Bode was stunned. Ten seconds of ecstasy in the back seat of a car cost eighteen years of child support! 

“Larry says you and Iris will have to fill out a legal document that spells out what you’re going to do with the kid.” 

Bode pulled off his gloves and scratched his neck. 

“He and Sibyl think you ought to come on up to the café and start thrashing things out with Iris.” 

“Does she want to see me?” 

“I can’t say she’s real enthusiastic about the idea. But Sibyl says for you just to show up at quitting time tomorrow night. She will make sure Iris doesn’t take off early.” 

“All right, I’ll be there,” Bode said grimly.

“Don’t take it too hard, ol’ buddy,” Abe said as he prepared to leave. “You ain’t the only feller in the county that has got a kid he didn’t plan on.”

When Bode walked into the café the next evening, the dining area was empty except for Iris, who sat on a stool at the counter. Larry and Sibyl were in the kitchen, as Bode could see through the serving window. A document composed of maybe two dozen sheets of paper lay on the counter before Iris.

Bode slid onto the stool next to hers. He could see his face and hers, side by side, in a round mirror that hung above the coffee urn.

“You’ve heard the bad news,” Iris said. 

“Yes. Abe brought me word yesterday.” 

They watched each other in the mirror. Funny thing—in Bode’s judgment, she was pretty in the mirror 

“I’m not blaming you any more than I’m blaming myself,” she said. “We weren’t smart, Bode, neither one of us.” 

“That’s true.”

“My mother told me, don’t be dumb, Iris. Don’t get pregnant. Then I went and did it.” 

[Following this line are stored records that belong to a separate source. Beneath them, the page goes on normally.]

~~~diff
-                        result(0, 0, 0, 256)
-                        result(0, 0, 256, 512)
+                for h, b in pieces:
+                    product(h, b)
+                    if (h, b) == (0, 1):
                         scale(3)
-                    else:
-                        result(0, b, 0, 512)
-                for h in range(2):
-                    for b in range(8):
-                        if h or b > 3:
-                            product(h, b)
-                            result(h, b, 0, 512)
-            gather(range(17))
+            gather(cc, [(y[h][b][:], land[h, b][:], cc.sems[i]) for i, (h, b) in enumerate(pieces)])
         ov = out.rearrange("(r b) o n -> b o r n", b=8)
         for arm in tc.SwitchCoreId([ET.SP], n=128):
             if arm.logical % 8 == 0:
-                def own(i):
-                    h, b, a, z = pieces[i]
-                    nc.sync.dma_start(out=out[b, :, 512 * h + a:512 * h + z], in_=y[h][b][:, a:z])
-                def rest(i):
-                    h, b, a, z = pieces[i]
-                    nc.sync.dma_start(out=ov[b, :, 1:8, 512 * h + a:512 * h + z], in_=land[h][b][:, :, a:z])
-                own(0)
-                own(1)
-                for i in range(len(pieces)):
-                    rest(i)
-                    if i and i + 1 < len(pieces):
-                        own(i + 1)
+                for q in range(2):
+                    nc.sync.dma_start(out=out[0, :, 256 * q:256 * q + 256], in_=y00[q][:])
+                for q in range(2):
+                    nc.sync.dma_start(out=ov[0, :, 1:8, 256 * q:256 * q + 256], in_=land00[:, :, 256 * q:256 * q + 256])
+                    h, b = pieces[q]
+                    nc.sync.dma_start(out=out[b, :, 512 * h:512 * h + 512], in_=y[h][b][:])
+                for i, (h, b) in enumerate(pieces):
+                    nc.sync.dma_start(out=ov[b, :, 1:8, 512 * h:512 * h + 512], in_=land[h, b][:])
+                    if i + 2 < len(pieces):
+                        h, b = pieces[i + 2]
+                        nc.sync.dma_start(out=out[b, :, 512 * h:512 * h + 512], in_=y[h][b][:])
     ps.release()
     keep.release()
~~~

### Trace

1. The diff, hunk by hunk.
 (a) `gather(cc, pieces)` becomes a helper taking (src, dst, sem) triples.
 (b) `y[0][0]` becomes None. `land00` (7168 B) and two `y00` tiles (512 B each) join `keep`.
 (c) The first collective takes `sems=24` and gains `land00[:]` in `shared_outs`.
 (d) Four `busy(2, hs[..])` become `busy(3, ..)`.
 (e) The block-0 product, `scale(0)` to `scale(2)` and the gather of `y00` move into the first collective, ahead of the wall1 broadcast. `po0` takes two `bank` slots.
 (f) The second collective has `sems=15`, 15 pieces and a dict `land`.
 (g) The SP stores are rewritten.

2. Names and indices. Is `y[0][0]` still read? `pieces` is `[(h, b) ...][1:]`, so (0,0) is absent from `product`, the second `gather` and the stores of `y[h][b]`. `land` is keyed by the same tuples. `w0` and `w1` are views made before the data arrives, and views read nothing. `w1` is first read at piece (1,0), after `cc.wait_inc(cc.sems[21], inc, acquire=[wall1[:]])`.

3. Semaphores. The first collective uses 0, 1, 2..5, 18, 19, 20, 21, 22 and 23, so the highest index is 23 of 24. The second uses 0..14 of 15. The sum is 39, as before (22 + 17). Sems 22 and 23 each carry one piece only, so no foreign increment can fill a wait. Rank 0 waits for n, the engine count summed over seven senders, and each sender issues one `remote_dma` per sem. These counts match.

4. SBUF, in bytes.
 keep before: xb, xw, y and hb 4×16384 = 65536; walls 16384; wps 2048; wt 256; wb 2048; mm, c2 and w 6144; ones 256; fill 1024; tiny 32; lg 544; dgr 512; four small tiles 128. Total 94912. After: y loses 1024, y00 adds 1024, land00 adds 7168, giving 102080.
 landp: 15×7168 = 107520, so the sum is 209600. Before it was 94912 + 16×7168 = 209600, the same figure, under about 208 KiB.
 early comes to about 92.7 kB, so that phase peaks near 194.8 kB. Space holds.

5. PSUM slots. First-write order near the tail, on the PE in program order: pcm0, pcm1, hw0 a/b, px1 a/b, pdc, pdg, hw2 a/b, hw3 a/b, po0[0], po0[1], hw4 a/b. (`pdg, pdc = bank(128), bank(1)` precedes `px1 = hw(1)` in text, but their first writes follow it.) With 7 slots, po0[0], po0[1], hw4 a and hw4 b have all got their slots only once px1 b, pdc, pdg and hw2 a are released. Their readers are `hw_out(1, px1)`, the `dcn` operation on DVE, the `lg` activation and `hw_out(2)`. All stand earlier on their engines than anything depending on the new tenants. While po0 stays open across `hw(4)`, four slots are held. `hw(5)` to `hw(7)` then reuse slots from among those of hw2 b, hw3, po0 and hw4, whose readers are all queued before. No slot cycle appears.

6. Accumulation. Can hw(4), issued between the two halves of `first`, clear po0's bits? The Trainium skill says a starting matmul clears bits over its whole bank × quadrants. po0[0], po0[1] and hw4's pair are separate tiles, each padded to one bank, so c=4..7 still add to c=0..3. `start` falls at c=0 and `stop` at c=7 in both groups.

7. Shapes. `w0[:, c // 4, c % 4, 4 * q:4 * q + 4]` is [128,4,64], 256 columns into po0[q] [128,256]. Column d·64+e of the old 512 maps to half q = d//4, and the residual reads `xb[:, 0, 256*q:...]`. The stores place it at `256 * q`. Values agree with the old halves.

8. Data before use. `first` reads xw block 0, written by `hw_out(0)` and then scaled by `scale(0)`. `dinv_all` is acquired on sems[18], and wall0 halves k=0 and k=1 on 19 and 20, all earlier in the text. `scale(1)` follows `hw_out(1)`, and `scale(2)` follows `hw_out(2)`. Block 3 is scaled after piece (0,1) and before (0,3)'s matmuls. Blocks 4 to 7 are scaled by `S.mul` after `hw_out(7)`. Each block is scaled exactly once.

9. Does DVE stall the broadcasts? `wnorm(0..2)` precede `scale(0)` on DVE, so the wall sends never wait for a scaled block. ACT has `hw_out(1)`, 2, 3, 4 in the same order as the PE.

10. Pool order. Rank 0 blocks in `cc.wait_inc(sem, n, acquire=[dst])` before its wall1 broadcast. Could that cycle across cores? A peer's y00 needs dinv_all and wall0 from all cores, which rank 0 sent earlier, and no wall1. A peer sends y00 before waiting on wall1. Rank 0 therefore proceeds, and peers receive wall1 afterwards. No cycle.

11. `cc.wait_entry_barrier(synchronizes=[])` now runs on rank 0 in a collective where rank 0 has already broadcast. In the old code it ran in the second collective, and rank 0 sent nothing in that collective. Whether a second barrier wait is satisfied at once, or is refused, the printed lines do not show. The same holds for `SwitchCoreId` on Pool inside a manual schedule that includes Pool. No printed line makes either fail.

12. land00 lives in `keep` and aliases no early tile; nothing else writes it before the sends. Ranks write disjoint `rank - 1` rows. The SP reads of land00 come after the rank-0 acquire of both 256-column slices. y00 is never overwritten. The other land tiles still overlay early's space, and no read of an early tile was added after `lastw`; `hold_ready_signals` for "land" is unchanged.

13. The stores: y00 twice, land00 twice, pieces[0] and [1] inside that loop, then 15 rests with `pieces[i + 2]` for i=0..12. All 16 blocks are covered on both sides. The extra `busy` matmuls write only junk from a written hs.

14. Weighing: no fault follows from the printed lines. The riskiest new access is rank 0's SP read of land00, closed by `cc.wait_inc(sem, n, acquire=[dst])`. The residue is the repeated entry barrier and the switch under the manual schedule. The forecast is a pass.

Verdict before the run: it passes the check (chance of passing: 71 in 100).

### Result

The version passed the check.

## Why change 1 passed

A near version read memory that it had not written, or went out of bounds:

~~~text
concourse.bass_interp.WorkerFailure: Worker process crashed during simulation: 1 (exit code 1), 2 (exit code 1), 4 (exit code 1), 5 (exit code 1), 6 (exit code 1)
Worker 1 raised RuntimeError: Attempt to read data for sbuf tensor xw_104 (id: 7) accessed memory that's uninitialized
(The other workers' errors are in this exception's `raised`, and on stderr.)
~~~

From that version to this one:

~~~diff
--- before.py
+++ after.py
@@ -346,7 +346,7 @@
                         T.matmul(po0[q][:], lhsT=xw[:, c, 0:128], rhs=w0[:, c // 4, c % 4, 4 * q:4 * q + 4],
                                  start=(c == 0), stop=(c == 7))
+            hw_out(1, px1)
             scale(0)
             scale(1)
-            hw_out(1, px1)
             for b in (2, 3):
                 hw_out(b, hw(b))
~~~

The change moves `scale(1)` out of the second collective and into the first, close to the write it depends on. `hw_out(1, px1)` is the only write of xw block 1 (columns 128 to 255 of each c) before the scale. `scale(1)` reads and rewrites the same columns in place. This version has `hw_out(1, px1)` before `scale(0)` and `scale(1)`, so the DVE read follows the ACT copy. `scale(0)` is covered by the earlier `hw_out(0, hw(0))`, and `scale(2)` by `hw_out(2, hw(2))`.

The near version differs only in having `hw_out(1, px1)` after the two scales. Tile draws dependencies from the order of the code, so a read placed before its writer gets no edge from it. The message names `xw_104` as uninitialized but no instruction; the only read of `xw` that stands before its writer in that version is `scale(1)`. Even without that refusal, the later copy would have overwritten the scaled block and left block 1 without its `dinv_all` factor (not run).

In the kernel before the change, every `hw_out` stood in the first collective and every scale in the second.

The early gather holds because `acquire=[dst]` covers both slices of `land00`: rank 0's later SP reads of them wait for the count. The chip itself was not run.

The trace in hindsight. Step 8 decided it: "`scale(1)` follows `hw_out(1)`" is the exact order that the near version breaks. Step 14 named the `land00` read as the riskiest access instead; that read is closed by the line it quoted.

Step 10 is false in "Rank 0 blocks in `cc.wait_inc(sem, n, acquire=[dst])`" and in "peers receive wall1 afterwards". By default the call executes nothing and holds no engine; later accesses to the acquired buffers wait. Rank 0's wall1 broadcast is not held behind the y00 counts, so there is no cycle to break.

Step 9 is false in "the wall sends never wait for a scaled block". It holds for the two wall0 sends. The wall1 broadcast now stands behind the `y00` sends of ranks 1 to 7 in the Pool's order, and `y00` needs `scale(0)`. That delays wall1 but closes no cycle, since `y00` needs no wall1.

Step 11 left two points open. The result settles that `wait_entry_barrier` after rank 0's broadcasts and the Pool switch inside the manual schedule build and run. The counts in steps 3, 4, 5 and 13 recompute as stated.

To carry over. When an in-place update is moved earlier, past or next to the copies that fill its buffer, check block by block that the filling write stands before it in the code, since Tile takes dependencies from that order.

“I’m sorry,” Bode said. “I really am.” 

Her gaze dropped from the mirror to the document on the counter. She patted it with a hand. “Larry gave me this. It comes from the website of the Utah court system. It tells us how to make a parenting plan. We’ve got to work out custody and visitation rights—other things, too. It isn’t going to be easy. You’ll want our baby to grow up a Mormon. I’ll want it to grow up a Baptist.” 

She uttered a short, bitter laugh. “So what do we do—flip a coin?”

He picked up the document and scanned through it. He could see she was right. They were in for some long talks. 

Shortly, she asked him to drive her home. As they passed the road into the abandoned prisoner of war camp, she asked him to stop for a moment. “There’s something else I just as well tell you. When I first knew for sure I was pregnant, I decided to have an abortion. It’s legal in Utah if you do it early. But the doctor has to explain the procedure and show you a movie about it, and then you have to wait three days to have the abortion. All the clinics are in Salt Lake City. Sibyl said she’d drive up with me both times if that’s what I really wanted. But I couldn’t make up my mind—neither one way nor the other. I knew if I was going to have an abortion, I should do it soon. One night I drove out here. It’s a murderous place, and I hoped it would help me harden my heart. It didn’t, Bode. It did just the opposite. I gave up on getting an abortion.” 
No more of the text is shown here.